◆ WHAT YOU ARE ASKED TO DO
Find how many lines below hold "interleaved", then state that number by itself.

◆ DATA EXTRACT
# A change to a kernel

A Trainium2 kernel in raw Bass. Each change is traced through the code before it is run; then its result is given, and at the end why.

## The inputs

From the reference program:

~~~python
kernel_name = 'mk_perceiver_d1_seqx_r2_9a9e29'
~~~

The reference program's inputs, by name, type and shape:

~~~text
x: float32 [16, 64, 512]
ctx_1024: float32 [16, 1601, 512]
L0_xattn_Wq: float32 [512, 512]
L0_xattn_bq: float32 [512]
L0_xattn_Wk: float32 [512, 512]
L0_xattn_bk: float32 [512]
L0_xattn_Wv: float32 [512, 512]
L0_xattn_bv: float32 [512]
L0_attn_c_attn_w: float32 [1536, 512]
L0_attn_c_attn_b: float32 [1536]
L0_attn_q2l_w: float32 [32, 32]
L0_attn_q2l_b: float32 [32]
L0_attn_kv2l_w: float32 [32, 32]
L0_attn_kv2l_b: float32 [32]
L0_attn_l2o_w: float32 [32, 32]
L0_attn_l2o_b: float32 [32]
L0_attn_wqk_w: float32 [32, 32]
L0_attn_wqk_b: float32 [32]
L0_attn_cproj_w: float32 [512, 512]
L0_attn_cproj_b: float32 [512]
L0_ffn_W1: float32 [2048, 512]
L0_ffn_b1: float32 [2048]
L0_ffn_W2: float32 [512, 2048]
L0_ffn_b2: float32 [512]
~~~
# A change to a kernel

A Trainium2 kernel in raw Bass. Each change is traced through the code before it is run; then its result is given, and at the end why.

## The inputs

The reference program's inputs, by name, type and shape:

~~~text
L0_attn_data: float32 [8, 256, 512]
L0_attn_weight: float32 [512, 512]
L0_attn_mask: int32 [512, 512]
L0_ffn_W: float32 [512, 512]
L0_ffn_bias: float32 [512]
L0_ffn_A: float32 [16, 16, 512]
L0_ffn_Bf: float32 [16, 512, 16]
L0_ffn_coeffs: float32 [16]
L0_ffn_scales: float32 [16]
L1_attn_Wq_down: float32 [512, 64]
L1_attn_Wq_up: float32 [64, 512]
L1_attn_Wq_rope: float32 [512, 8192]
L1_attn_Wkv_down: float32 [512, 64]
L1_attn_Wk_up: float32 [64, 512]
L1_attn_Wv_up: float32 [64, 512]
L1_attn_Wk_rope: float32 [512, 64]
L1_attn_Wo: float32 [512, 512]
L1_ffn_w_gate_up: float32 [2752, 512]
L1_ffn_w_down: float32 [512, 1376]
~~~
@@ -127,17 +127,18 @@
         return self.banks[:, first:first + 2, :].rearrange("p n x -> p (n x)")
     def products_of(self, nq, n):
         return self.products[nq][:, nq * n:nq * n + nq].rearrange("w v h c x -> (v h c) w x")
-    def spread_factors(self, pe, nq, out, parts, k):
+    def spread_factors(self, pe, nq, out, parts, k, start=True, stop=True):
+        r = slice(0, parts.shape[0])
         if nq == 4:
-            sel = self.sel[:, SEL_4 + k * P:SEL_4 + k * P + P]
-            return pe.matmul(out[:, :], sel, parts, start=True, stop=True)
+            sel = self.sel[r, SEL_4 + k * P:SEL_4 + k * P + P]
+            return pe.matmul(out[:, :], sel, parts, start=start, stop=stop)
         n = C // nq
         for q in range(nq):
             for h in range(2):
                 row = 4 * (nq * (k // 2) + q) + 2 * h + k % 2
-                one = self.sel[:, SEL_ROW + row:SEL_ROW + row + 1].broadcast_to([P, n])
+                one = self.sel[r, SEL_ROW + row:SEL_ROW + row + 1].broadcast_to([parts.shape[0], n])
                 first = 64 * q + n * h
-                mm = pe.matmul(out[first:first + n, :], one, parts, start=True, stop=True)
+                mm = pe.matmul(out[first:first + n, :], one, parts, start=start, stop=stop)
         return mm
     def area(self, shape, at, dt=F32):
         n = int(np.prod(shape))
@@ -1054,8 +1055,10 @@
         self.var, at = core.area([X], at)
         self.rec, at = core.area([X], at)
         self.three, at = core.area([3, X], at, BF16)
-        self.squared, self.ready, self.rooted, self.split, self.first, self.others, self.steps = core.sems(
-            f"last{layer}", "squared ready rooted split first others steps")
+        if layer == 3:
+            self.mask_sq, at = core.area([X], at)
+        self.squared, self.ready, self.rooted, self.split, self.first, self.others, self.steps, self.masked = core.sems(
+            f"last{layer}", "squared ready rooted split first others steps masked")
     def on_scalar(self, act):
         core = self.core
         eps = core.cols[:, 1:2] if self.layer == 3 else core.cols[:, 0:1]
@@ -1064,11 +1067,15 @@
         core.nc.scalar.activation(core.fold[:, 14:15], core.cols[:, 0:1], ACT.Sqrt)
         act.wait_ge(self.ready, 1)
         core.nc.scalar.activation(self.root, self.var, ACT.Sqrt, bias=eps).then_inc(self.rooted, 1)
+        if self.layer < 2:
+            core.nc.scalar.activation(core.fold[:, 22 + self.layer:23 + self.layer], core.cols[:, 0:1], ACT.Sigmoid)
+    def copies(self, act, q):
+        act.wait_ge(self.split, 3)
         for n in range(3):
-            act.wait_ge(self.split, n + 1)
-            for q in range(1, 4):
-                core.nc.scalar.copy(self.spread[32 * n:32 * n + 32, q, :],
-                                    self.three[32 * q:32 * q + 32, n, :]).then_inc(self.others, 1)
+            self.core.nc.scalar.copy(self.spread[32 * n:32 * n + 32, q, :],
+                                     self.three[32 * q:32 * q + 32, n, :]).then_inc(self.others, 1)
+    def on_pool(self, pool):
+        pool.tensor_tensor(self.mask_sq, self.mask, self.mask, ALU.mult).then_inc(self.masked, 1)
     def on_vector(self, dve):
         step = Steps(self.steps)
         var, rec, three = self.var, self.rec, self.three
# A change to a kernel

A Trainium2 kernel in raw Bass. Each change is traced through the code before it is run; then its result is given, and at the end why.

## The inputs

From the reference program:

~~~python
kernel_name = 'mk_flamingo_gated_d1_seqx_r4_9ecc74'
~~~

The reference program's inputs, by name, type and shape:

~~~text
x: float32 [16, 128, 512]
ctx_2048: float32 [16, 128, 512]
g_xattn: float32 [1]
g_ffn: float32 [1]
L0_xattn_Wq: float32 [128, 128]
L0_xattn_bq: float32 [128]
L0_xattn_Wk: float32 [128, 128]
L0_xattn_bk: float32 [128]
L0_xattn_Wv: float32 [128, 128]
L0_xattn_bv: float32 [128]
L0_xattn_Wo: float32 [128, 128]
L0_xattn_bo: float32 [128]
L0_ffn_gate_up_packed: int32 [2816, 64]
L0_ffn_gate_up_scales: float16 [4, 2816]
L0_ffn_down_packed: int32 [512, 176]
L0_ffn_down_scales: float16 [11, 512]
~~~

--

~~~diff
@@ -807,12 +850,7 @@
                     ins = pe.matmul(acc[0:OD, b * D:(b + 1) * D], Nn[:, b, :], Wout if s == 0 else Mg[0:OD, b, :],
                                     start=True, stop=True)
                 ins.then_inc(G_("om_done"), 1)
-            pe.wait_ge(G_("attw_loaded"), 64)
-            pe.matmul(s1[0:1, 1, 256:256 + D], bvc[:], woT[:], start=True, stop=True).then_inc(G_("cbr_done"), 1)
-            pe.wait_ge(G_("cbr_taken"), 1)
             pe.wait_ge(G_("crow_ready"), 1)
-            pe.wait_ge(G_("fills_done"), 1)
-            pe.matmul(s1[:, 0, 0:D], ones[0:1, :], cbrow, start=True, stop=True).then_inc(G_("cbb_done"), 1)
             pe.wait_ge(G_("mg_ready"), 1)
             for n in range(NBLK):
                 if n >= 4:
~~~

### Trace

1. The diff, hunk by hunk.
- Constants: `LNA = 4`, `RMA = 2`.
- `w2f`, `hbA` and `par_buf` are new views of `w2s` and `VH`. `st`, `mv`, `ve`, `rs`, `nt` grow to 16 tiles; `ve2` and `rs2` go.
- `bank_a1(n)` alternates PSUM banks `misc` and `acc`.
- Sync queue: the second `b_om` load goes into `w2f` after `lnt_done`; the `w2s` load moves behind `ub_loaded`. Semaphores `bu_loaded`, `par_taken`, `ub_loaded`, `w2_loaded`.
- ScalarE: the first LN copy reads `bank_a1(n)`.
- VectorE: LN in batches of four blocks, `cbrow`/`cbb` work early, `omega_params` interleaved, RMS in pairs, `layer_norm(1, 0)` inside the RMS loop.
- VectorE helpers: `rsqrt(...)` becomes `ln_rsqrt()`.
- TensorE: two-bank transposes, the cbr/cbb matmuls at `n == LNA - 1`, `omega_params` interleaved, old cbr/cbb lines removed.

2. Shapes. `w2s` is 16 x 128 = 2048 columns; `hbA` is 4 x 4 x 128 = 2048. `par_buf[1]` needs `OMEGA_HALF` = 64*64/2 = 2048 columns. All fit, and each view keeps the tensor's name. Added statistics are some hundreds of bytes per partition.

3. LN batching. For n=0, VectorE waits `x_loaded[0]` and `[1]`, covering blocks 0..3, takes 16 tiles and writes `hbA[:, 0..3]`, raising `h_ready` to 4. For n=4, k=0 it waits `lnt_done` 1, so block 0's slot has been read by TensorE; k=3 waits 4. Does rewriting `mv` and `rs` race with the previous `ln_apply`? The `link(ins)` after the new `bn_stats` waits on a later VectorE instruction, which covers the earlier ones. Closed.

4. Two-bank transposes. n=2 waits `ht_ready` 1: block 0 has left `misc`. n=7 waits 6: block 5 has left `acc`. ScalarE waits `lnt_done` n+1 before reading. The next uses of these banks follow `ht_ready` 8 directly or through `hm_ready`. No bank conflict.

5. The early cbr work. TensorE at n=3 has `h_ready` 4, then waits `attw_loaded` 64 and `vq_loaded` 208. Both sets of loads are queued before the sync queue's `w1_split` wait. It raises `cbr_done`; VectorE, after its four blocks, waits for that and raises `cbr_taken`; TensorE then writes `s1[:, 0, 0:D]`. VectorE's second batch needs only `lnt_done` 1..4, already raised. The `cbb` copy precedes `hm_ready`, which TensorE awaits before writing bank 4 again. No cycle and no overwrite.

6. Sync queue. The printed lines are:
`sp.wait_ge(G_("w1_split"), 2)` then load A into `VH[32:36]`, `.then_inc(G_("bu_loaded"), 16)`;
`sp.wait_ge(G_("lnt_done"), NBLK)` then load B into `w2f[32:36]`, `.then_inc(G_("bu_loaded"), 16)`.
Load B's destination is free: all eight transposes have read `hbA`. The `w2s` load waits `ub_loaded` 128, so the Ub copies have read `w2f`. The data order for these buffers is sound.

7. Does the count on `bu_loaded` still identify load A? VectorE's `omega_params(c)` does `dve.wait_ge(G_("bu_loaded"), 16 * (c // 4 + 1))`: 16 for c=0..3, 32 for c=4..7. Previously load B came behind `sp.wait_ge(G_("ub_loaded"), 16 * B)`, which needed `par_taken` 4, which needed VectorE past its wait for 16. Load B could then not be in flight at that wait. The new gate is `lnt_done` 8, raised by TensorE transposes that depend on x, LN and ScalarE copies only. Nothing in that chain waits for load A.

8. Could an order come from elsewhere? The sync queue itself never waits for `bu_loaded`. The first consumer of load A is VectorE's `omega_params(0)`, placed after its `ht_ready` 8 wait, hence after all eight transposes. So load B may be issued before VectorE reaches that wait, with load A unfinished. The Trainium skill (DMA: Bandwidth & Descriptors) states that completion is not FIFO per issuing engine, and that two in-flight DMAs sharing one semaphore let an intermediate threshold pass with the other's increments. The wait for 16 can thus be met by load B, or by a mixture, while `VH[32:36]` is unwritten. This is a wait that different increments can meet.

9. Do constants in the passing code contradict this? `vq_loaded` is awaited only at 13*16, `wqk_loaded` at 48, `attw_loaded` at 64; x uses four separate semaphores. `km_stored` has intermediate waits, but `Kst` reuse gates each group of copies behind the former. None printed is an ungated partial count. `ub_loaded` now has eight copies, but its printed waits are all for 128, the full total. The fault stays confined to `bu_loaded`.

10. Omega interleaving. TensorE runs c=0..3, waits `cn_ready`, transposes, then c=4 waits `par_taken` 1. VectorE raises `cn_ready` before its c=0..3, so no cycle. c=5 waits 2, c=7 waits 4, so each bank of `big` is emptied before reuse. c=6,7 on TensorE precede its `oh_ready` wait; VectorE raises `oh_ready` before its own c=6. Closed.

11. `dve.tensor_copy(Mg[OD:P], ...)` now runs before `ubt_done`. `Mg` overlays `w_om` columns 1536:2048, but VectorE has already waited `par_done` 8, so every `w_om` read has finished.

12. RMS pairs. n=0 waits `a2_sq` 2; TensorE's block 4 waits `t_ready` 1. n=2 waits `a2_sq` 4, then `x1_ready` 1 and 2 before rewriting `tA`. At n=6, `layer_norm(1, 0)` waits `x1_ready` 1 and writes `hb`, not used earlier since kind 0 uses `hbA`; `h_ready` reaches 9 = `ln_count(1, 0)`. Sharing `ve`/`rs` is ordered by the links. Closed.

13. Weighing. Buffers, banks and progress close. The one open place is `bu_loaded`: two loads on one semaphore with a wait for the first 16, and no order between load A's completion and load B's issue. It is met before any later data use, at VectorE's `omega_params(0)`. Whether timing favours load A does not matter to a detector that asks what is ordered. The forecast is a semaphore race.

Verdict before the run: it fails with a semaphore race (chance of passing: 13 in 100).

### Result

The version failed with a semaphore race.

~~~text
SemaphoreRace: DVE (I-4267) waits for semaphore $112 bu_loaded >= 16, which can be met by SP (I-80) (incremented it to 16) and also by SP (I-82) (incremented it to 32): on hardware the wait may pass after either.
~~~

◆ SOLUTION TO THE PROBLEM
2